Assignment: Please print the entries below exactly, from the line with "before later rounds." through the line with "## The result", including both of those lines and leaving out all others.

** Opening Extracted records block **

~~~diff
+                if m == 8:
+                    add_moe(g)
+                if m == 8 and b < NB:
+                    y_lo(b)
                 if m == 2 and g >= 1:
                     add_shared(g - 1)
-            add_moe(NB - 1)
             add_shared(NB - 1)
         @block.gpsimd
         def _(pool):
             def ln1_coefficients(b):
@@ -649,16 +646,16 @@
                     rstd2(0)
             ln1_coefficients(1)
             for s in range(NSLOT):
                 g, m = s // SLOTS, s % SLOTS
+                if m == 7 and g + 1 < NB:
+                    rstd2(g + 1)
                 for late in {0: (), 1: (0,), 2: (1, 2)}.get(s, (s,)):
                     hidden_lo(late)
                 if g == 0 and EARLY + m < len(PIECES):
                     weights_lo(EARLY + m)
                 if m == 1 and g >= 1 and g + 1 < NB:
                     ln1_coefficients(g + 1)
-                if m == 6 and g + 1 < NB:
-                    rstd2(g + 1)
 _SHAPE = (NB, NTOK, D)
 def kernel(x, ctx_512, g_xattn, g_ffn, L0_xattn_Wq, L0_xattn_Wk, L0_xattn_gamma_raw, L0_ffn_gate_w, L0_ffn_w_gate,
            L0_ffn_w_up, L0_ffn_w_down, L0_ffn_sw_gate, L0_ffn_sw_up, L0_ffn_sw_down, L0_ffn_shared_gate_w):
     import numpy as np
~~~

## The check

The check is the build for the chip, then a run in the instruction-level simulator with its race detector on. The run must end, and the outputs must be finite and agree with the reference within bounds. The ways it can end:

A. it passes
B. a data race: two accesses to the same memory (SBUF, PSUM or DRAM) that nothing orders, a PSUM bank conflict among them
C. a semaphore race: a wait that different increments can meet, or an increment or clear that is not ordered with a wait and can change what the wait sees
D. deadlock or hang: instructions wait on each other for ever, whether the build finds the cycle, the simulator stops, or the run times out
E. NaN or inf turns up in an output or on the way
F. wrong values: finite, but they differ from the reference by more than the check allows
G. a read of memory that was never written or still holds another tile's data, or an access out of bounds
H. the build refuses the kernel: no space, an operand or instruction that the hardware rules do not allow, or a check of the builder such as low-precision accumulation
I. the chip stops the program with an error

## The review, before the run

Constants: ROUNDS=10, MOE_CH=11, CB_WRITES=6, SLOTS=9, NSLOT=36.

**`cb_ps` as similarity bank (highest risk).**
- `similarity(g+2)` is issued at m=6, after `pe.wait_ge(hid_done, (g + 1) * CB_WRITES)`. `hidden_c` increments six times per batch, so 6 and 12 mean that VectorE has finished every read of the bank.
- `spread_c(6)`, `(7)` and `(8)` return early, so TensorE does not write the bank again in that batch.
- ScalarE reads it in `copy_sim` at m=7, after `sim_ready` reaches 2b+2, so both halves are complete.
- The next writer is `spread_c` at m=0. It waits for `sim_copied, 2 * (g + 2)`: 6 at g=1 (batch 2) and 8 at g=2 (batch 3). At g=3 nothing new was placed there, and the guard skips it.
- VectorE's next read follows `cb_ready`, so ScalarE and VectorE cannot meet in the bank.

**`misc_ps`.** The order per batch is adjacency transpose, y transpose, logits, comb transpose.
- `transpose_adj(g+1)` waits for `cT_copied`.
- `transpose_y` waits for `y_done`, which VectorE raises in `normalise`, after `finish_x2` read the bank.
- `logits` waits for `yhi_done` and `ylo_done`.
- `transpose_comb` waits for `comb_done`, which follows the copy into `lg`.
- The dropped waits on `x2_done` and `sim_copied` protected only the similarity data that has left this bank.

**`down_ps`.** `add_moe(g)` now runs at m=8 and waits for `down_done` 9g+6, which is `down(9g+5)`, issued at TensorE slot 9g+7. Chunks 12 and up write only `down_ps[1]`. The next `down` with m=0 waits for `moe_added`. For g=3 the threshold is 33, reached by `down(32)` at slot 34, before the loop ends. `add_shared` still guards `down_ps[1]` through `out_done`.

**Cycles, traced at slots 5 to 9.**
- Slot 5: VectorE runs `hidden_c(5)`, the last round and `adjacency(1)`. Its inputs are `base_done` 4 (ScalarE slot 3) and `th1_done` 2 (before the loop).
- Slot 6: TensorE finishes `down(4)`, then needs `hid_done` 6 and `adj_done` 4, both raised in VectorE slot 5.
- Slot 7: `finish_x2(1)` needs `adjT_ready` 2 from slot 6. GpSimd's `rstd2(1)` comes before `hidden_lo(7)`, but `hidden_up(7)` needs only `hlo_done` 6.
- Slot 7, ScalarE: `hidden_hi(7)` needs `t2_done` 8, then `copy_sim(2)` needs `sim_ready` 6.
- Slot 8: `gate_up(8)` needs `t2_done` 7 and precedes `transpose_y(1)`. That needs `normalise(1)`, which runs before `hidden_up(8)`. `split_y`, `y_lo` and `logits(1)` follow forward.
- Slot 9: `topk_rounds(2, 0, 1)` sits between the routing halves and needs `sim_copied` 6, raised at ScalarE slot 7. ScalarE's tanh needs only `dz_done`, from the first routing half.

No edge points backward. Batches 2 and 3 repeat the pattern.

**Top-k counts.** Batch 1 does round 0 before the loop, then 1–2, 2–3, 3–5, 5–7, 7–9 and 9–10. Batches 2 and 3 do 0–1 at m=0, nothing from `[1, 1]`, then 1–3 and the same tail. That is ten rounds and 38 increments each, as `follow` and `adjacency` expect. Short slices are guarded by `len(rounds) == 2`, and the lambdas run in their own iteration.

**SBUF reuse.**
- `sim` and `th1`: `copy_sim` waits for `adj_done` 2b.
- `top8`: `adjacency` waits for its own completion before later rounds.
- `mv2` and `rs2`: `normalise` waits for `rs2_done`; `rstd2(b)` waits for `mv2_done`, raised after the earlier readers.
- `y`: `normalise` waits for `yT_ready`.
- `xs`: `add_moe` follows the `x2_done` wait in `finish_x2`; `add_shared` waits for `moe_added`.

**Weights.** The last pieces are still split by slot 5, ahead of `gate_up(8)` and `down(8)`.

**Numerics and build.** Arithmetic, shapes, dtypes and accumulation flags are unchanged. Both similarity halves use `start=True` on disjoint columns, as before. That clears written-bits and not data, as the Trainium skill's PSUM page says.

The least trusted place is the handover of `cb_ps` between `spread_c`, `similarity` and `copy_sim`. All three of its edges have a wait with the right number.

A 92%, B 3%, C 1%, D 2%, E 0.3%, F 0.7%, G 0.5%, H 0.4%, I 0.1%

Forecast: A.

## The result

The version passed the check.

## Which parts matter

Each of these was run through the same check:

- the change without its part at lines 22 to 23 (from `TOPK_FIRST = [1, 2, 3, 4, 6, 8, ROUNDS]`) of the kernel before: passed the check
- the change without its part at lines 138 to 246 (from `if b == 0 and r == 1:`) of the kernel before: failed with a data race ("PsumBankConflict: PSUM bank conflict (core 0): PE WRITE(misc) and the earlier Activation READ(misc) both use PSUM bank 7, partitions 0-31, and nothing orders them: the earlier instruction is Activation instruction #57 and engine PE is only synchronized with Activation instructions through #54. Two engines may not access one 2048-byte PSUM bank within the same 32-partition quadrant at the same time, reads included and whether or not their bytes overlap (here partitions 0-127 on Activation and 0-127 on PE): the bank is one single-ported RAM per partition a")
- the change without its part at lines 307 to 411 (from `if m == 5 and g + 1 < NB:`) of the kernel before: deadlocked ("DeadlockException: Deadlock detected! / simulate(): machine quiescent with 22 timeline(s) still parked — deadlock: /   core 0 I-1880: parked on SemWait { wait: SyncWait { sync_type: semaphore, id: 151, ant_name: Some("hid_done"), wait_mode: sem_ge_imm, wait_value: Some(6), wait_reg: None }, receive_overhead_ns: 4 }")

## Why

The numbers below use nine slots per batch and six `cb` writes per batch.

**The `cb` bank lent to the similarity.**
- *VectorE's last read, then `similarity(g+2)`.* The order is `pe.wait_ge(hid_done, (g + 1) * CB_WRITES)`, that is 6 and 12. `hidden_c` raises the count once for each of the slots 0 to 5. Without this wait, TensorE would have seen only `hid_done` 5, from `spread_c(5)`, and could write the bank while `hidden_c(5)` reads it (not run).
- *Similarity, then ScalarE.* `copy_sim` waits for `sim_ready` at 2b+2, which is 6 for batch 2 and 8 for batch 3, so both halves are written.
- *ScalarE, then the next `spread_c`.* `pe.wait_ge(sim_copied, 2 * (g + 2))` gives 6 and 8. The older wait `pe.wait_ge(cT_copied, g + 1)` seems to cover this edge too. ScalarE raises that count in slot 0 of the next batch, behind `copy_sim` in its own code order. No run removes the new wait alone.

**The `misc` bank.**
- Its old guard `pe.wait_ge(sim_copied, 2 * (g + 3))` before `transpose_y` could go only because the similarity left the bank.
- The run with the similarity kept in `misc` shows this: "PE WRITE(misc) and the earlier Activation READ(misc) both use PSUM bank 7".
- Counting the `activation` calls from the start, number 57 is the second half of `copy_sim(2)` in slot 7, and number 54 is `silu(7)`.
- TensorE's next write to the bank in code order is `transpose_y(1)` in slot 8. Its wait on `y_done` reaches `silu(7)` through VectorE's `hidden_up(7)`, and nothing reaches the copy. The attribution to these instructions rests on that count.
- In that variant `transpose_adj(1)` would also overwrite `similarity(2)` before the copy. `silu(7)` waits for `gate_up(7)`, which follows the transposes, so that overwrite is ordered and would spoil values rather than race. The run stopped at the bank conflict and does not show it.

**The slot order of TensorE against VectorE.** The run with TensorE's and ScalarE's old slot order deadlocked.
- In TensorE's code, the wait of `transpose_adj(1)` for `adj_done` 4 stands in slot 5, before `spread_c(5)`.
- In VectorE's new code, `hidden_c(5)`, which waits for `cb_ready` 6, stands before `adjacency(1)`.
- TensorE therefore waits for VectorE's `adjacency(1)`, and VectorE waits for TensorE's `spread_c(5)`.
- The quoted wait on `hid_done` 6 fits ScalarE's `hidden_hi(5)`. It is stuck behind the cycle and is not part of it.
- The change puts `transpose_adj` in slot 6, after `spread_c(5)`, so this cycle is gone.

** Closing Extracted records block **

Solved problem:
- `top8`: `adjacency` waits for its own completion before later rounds.
- `mv2` and `rs2`: `normalise` waits for `rs2_done`; `rstd2(b)` waits for `mv2_done`, raised after the earlier readers.
- `y`: `normalise` waits for `yT_ready`.
- `xs`: `add_moe` follows the `x2_done` wait in `finish_x2`; `add_shared` waits for `moe_added`.

**Weights.** The last pieces are still split by slot 5, ahead of `gate_up(8)` and `down(8)`.

**Numerics and build.** Arithmetic, shapes, dtypes and accumulation flags are unchanged. Both similarity halves use `start=True` on disjoint columns, as before. That clears written-bits and not data, as the Trainium skill's PSUM page says.

The least trusted place is the handover of `cb_ps` between `spread_c`, `similarity` and `copy_sim`. All three of its edges have a wait with the right number.

A 92%, B 3%, C 1%, D 2%, E 0.3%, F 0.7%, G 0.5%, H 0.4%, I 0.1%

Forecast: A.

## The result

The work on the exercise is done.